Background
Noninvasive prenatal testing (NIPT) for common fetal aneuploidies has been widely adopted in clinical practice for its sensitivity and accuracy. However, detection of pathogenic copy number variations (pCNVs) or monogenic disorders (MDs) is inaccurate and not cost effective. Here we developed an assay, the noninvasive prenatal testing based on goodness‐of‐fit and graphical analysis of polymorphic sites (GGAP‐NIPT), to simultaneously detect fetal aneuploidies, pCNVs, and MDs.
Methods
Polymorphic sites were amplicon sequenced, followed by fetal fraction estimation using allelic reads counts and a robust linear regression model. The genotype of each polymorphic site or MD variant was then determined by allelic goodness‐of‐fit test or graphical analysis of its different alleles. Finally, aneuploidies and pCNVs were detected using collective goodness‐of‐fit test to select each best fit from all possible chromosomal models.
Results
Of the simulated 1,692 chromosomes and 1,895 pCNVs, all normals and variants were correctly identified (accuracy 100%, sensitivity 100%, specificity 100%). Of the 713,320 simulated MD variants, more than 90% of the genotypes were determined correctly (accuracy: 98.3 ± 1.0%; sensitivity: 98.7 ± 1.96%; specificity: 99.7 ± 0.6%).

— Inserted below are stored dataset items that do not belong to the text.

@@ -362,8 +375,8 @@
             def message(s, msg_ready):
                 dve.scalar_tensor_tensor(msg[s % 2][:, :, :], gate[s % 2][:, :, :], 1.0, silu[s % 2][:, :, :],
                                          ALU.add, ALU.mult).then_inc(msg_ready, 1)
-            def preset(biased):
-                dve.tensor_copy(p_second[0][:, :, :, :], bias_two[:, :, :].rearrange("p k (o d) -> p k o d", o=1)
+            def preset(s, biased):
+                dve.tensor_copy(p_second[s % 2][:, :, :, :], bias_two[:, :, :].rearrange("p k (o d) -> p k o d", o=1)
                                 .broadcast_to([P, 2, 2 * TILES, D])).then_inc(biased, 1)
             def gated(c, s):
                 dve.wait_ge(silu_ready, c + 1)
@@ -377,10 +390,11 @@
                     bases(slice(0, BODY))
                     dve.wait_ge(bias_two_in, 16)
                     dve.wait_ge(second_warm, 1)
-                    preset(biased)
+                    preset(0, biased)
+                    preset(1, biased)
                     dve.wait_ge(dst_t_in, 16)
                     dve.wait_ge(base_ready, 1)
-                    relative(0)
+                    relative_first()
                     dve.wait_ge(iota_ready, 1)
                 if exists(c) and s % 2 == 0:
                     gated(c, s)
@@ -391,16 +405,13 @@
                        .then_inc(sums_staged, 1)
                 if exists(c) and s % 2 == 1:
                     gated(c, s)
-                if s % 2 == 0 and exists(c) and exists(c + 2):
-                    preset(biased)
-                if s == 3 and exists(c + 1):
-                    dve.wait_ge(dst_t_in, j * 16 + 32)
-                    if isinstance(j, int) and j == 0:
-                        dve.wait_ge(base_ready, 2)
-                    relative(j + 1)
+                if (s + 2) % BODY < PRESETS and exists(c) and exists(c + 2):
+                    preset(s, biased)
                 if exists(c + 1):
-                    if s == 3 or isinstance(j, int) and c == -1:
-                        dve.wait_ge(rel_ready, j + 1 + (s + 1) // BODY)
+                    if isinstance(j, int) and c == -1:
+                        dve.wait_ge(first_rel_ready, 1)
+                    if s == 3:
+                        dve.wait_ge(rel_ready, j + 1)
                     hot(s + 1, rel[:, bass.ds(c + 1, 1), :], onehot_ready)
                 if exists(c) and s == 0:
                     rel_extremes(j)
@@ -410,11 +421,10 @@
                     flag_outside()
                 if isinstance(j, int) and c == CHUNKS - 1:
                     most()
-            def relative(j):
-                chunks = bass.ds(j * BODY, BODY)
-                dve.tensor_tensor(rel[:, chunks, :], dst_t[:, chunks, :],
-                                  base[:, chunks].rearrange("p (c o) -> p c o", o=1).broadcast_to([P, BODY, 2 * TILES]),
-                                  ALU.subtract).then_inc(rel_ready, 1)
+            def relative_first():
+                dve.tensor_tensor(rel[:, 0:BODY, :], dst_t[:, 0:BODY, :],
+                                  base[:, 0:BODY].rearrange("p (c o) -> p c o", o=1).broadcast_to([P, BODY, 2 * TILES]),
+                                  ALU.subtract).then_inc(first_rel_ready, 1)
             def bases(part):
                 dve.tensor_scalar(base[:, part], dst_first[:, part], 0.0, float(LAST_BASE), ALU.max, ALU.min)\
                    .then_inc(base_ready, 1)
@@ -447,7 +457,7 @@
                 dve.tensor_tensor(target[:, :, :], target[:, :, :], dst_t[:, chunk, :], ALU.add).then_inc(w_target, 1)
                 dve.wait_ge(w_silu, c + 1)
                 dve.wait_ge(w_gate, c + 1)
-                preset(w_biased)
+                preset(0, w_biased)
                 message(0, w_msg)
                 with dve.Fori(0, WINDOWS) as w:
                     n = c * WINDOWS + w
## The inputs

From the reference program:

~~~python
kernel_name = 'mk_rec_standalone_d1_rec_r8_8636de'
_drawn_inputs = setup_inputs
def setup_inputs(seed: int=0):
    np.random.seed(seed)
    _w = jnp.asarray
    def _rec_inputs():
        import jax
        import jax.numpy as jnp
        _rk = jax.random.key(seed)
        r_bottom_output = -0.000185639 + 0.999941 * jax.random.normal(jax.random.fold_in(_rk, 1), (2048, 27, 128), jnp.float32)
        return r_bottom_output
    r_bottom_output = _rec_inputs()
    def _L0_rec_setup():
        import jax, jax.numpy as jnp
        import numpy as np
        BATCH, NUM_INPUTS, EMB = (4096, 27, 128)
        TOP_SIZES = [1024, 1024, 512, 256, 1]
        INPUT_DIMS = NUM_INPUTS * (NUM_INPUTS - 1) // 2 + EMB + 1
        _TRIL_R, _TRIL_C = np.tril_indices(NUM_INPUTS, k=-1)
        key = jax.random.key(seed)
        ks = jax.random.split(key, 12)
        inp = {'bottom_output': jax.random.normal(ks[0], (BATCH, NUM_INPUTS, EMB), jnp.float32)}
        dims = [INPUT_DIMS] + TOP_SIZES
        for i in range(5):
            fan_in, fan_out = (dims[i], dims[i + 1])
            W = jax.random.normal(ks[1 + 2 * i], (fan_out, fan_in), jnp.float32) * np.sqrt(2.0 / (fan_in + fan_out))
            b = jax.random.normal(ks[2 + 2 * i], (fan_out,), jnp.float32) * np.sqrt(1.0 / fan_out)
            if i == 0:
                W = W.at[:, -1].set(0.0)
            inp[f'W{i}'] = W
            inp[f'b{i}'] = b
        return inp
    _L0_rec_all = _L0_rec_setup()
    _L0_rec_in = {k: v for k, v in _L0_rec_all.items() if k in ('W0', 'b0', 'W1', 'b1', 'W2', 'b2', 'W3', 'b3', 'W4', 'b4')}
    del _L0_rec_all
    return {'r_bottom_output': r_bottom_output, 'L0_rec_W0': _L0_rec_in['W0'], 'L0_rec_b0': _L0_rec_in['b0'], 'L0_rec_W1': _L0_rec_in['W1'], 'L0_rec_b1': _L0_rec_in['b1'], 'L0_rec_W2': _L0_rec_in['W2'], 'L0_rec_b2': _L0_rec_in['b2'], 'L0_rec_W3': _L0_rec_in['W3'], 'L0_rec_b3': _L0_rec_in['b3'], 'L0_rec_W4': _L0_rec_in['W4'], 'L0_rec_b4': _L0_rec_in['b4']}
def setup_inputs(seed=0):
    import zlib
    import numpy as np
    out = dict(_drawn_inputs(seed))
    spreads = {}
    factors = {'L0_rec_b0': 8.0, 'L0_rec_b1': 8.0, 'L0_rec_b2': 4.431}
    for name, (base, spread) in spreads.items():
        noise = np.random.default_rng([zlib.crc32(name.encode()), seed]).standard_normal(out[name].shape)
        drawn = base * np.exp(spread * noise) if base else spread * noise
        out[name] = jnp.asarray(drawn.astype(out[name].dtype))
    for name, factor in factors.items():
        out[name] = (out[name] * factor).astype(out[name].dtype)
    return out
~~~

The detection accuracies of three public MD datasets were 95.70%, 93.43%, and 96.83%. For an MD validation dataset, 75% detection accuracy was observed when a site with sample replicates was analyzed individually, and 100% accuracy was achieved when analyzed collectively.
Conclusions
Fetal aneuploidies, pCNVs, and MDs could be detected simultaneously and with high accuracy through amplicon sequencing of polymorphic and target sites, which showed the potential of extending NIPT to an expanded panel of genetic disorders.